GAO: providers skimping on EHR mandates

Establishing the meaningful use standard for providers trying to qualify for Medicare payments for electronic health records (EHRs) was complicated enough, but the Government Accountability Office posted a report recently indicating that some providers are basing their meaningful use numbers on data drawn from as few as seven patients. Another troublesome finding by GAO is that the measure most commonly claimed as an exemption by providers of all stripes was the requirement that doctors and hospitals provide patients with an electronic copy of their health information, a development which suggests that the U.S. healthcare economy and the Information Age are still separated by a wide gulf.

The problem with the small patient basis for establishing meaningful use is conspicuous with physician practices according to GAO, which provided a chart indicating that roughly 41% of practices base their meaningful use qualifications on a relatively small number of patients, but hospitals beat doctors handily in this measure, with nearly 87% basing their reports on a small sample of patients.

GAO also noted that the regulations for drawing grants through the program allow Medicare providers to opt out of one measure, but that providers must demonstrate that the measure in question is "not relevant to their patients or practices." The body of the report notes that roughly 72% of doctors claimed one exemption from the meaningful use set of measures, while nearly 80% of hospitals exercised the option. The document states that about 66% of the nearly 9,600 physicians described as generalists claimed an exemption, but that specialists were more likely to opt out of at least one measure. According to GAO, each of the 14 dentists in the program claimed at least one exemption, while 99% of chiropractors did so.
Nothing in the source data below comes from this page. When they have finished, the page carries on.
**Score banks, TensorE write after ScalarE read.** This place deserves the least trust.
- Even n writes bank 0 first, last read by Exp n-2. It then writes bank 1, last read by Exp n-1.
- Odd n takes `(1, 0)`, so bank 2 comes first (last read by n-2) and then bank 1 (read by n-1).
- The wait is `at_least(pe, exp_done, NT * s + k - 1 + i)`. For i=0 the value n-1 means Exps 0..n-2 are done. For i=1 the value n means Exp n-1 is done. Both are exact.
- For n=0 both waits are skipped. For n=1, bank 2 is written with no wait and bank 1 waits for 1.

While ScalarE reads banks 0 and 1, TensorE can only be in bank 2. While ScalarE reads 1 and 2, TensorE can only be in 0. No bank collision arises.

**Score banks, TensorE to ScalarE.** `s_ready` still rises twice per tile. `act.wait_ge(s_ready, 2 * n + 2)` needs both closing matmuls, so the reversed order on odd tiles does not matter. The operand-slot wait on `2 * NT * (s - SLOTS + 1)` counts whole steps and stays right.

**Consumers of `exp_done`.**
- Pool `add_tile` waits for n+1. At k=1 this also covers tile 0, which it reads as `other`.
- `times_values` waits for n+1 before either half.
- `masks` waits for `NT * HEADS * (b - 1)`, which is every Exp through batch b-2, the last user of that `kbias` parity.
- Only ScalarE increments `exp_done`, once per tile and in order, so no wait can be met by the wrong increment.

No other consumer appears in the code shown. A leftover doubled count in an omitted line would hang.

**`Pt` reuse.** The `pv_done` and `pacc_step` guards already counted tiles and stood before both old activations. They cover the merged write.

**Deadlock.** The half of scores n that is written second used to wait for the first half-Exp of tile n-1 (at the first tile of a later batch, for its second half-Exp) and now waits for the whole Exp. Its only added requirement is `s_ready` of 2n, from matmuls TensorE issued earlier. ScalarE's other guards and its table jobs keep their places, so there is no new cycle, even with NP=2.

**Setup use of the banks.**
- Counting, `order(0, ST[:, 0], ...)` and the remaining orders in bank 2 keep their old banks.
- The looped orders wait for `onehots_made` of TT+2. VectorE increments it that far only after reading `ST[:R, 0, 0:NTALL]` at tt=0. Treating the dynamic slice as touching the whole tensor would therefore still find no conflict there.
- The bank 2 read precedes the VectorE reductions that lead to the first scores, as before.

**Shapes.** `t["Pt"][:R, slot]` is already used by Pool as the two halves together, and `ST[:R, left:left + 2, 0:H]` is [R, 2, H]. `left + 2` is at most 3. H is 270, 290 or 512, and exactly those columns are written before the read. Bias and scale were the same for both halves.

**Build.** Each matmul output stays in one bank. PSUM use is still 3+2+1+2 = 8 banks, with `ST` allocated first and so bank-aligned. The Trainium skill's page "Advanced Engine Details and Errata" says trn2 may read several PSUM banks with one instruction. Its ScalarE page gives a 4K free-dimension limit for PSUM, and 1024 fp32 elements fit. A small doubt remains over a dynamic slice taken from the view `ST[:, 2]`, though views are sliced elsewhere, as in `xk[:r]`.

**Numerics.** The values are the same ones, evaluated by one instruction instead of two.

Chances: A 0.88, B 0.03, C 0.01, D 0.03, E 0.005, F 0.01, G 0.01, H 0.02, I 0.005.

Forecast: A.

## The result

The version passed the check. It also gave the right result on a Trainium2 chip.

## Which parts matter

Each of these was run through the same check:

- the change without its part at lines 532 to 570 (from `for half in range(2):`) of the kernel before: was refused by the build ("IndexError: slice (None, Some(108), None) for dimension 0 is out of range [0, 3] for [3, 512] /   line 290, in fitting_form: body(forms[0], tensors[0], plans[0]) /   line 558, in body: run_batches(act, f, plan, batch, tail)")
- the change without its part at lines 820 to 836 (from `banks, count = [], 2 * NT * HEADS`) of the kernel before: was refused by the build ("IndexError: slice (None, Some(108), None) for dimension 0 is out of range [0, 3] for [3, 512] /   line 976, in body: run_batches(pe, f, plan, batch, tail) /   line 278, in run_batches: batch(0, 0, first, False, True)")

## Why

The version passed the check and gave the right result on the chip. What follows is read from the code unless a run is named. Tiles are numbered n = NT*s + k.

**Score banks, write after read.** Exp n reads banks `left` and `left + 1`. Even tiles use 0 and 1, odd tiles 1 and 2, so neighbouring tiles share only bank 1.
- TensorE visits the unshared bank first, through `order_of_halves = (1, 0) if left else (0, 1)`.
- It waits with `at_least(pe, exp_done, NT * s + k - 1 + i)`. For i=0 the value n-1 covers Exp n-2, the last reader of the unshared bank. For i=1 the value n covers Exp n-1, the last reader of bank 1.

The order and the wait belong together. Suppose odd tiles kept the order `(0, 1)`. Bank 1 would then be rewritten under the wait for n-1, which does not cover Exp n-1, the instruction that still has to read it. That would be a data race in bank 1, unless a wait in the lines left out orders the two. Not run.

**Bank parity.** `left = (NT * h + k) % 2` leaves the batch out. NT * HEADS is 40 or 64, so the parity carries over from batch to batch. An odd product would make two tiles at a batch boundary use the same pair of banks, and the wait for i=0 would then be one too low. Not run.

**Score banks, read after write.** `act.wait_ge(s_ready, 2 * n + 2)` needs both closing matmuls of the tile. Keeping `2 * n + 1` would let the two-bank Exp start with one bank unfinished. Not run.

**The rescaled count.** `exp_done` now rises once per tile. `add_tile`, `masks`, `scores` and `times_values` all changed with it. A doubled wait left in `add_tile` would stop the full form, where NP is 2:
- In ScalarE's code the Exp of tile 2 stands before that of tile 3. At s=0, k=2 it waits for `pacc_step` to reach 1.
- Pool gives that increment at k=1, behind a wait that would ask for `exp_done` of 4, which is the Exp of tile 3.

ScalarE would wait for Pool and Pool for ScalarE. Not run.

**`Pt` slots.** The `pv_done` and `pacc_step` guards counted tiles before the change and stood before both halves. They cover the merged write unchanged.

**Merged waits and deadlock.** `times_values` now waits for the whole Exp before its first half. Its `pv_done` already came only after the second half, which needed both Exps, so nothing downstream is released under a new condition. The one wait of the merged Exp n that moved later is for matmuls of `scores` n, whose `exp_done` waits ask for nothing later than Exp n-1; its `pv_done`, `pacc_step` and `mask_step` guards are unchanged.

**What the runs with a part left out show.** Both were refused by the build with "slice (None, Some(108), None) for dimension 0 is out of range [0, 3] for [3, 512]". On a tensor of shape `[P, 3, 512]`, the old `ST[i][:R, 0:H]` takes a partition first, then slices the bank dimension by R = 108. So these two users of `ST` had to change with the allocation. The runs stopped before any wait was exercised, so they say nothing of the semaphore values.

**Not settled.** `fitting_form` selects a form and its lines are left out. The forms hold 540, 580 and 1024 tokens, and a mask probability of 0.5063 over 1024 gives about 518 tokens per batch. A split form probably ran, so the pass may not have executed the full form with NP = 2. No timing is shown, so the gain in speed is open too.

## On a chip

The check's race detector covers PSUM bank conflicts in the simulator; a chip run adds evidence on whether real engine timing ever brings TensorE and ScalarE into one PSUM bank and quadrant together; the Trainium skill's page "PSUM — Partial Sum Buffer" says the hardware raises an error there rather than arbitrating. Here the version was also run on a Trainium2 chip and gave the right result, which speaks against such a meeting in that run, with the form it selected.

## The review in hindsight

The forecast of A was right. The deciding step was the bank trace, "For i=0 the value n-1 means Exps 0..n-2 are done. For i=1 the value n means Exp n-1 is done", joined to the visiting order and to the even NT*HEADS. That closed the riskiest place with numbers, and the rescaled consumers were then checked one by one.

Rural hospitals were somewhat more likely than their urban counterparts to claim at least one exemption (81% to 78.8%), but 78.8% of government-owned hospitals claimed exemption from at least one measure whereas 78.1% of non-profit hospitals did so. Both were beat handily by "proprietary" hospitals, 84.6% of which took an exemption.
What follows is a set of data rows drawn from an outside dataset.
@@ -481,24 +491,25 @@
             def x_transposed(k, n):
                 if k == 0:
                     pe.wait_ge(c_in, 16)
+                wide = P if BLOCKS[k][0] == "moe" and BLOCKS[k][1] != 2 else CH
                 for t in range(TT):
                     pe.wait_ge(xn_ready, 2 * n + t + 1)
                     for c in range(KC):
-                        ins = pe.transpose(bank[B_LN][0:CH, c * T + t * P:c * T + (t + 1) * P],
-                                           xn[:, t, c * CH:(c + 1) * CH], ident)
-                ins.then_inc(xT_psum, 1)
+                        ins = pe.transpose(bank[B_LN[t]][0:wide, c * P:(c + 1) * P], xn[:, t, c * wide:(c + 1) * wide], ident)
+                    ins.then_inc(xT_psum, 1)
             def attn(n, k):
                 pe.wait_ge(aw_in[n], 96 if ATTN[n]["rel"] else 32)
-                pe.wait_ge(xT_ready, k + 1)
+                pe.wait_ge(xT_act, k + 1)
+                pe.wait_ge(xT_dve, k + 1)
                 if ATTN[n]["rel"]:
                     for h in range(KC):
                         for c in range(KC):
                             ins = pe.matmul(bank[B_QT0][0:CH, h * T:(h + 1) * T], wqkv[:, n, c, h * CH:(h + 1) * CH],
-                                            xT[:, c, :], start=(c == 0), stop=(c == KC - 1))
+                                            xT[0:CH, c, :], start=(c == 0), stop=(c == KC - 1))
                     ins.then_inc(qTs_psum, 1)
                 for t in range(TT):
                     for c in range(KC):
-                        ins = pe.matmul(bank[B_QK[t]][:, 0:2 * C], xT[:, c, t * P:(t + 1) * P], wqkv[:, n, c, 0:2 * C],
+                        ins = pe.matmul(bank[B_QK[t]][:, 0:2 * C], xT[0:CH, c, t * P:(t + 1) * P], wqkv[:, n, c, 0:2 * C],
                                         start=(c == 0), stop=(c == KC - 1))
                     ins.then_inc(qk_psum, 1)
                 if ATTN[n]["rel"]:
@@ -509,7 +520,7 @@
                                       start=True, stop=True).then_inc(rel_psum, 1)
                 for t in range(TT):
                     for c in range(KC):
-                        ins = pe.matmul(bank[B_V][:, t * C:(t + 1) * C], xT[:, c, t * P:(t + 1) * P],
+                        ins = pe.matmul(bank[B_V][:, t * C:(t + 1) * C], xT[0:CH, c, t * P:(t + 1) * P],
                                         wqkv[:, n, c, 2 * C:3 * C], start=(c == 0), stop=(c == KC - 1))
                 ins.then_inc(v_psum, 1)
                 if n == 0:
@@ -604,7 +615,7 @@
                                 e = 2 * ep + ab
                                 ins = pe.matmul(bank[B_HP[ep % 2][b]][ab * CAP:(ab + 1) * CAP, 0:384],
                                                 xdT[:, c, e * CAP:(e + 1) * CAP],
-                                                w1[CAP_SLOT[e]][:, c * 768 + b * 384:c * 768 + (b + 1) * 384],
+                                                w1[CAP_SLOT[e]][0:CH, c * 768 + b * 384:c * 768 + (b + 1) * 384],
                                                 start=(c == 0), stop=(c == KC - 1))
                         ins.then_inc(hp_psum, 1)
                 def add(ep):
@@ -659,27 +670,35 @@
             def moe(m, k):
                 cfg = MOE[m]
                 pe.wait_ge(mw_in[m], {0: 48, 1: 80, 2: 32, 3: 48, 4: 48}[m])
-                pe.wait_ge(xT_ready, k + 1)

GAO had four recommendations for CMS, including that the latter establish "time frames for expeditiously implementing" an evaluation of the audit strategy for the Medicare part of the program, but GAO also urged CMS to rethink its approach to deciding when to verify a Medicare provider's compliance prior to making payments. CMS is said to have agreed to both these suggestions, as well as the suggestion to "collect the additional information from Medicare providers during attestation that CMS suggested states collect from Medicaid providers." However, CMS was not willing to go along with the proposal to offer states the option of having CMS collect meaningful use attestations from Medicaid providers.
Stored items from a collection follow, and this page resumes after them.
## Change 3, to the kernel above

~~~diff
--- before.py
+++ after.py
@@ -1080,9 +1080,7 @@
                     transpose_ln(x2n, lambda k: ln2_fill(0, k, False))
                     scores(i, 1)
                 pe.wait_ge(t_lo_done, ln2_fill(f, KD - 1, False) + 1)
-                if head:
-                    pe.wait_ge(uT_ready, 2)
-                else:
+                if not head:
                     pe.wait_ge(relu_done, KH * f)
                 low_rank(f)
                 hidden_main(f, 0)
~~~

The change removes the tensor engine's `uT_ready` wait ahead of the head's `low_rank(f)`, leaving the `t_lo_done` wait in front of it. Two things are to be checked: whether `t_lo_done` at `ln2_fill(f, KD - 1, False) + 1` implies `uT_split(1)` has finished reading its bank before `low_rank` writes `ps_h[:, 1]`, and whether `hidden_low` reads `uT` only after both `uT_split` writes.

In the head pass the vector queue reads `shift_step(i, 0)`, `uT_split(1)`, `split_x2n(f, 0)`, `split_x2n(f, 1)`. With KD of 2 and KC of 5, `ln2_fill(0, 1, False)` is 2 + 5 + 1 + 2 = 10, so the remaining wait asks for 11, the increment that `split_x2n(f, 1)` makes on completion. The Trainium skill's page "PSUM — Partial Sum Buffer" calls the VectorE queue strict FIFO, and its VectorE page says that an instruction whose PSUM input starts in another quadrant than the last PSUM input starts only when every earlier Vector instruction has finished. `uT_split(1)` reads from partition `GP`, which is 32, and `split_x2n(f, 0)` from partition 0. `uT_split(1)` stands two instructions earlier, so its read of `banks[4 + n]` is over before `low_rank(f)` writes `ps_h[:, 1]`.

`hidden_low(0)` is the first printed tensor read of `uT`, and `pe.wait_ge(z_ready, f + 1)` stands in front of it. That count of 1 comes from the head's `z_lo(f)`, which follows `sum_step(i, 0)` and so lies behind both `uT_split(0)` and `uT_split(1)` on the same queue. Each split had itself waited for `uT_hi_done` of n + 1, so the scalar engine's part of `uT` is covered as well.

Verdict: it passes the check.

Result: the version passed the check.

CMS's objections to the last recommendation centered around the notion that the states do not have very high hurdles to overcome where attestation is concerned, principally because CMS lent the states a helping hand in designing attestation tools and because the agency had "approved designs developed by vendors that the states can use" for attestation. CMS is also said to be of the view that providers would have to provide data to multiple authorities should the agency get into Medicaid attestation, and that the additional requirements could "result in confusion and payment delays."